Uma das soluções para prevenir as alterações climáticas é conhecida por “decrescimento”. Esta abordagem é justificada pela natureza finita dos recursos naturais e surgiu pela primeira vez em ‘Os Limites do Crescimento: Um Relatório para o Projeto do Clube de Roma sobre o Dilema da Humanidade’ em 1972. Após várias atualizações, ‘Reinventando a prosperidade’ foi publicado em 2016 e a sua mensagem subjacente foi: “Um por cento (crescimento) é suficiente”. Entre os argumentos apresentados está a contenção do crescimento da população humana – um dos fatores mais significativos que impulsionam o consumo excessivo de recursos – e, em última instância, a sua redução. Estas ideias são uma reminiscência de Thomas Robert Malthus e do seu ‘Ensaio Sobre o Princípio da População’ de 1798.

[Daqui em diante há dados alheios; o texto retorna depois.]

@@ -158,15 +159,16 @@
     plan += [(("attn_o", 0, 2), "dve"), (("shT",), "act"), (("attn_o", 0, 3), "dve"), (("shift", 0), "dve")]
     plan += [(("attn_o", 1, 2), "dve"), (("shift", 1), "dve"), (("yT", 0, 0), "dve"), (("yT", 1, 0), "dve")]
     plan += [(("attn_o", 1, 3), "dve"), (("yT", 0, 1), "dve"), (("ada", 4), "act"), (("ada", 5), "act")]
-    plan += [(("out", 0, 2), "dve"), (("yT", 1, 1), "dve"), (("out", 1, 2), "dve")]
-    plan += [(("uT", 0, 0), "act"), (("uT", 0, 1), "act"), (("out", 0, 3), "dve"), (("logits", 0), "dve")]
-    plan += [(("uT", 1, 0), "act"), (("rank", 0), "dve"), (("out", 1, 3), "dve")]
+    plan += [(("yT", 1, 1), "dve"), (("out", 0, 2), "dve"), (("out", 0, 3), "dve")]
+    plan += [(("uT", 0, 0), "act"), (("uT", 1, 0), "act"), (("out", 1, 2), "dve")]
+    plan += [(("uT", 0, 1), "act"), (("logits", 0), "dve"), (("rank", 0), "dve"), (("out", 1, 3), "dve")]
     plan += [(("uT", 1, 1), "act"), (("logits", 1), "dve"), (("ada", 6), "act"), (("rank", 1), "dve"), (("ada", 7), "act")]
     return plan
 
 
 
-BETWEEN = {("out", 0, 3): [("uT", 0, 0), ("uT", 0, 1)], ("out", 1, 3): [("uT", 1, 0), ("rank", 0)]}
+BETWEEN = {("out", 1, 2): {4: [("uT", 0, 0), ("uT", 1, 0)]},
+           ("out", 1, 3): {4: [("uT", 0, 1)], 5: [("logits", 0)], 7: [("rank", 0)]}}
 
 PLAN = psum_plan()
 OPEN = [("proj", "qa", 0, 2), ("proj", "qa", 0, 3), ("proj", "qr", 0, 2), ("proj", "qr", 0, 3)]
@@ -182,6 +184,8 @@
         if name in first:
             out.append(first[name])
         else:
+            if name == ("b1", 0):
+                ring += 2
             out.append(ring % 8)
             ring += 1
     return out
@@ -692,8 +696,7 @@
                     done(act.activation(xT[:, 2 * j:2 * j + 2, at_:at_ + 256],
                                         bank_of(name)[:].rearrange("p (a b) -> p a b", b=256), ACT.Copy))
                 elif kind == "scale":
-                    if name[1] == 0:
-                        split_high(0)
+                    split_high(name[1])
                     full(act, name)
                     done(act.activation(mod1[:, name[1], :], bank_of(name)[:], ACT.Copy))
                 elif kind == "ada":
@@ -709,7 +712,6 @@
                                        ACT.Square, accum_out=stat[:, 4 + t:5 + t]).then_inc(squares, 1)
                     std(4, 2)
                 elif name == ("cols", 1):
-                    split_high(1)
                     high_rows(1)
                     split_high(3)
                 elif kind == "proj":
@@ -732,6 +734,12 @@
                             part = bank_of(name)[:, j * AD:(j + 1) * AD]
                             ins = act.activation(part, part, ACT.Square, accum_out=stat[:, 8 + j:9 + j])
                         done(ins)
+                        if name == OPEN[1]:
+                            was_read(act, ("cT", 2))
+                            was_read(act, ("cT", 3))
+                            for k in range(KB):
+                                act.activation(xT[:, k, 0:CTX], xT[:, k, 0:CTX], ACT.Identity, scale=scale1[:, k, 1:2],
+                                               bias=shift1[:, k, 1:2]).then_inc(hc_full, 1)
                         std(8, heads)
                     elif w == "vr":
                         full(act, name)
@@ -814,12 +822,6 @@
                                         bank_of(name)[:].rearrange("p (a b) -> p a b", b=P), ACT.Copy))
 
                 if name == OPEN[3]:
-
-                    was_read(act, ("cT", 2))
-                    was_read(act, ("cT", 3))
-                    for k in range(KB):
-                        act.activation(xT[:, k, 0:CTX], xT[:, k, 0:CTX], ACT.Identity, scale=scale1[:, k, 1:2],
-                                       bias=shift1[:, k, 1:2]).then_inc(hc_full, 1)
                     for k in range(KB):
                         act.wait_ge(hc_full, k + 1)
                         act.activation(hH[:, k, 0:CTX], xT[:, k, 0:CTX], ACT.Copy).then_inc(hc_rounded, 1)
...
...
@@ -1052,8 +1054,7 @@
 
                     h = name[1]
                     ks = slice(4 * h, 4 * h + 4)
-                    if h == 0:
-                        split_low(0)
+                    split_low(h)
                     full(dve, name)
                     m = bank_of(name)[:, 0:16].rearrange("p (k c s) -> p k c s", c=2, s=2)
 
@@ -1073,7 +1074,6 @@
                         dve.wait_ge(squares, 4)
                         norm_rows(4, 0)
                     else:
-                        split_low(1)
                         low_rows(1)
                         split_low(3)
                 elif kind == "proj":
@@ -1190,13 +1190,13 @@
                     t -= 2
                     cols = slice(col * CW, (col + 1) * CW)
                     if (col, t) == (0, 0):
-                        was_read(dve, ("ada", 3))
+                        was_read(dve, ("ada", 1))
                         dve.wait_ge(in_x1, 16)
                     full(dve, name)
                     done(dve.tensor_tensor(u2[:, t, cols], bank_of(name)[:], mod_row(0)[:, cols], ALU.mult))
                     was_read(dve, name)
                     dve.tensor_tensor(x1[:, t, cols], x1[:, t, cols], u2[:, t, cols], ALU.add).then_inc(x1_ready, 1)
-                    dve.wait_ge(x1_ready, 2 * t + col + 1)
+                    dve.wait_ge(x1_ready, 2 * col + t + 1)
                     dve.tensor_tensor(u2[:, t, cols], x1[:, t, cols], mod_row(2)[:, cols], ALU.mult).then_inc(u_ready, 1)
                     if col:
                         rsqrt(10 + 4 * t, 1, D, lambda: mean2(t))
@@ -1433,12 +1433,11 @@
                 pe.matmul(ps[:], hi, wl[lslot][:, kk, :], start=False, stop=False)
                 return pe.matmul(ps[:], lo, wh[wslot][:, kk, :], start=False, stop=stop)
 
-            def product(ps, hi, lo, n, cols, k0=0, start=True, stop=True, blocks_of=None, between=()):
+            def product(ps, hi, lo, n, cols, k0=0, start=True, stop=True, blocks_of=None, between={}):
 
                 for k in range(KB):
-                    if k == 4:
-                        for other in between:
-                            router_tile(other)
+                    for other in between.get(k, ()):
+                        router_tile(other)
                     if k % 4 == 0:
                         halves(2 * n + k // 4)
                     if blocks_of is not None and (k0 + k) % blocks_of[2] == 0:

Embora o crescimento não seja um fim em si mesmo, há pelo menos duas razões para nenhum crescimento também não ser a solução: (i) O mundo inteiro teria de procurar o decrescimento; e (ii) os seres humanos têm direito a uma vida digna – e há ainda um longo caminho a percorrer até que isso aconteça em todo o planeta. Uma abordagem de crescimento zero ou mesmo negativo teria de ser adotada globalmente, algo que também fica claro quando se trata da redução das emissões de carbono, por exemplo. A UE é responsável apenas por uma pequena proporção (cerca de 12%); a participação dos Estados Unidos é maior, ainda que a tendência seja de queda.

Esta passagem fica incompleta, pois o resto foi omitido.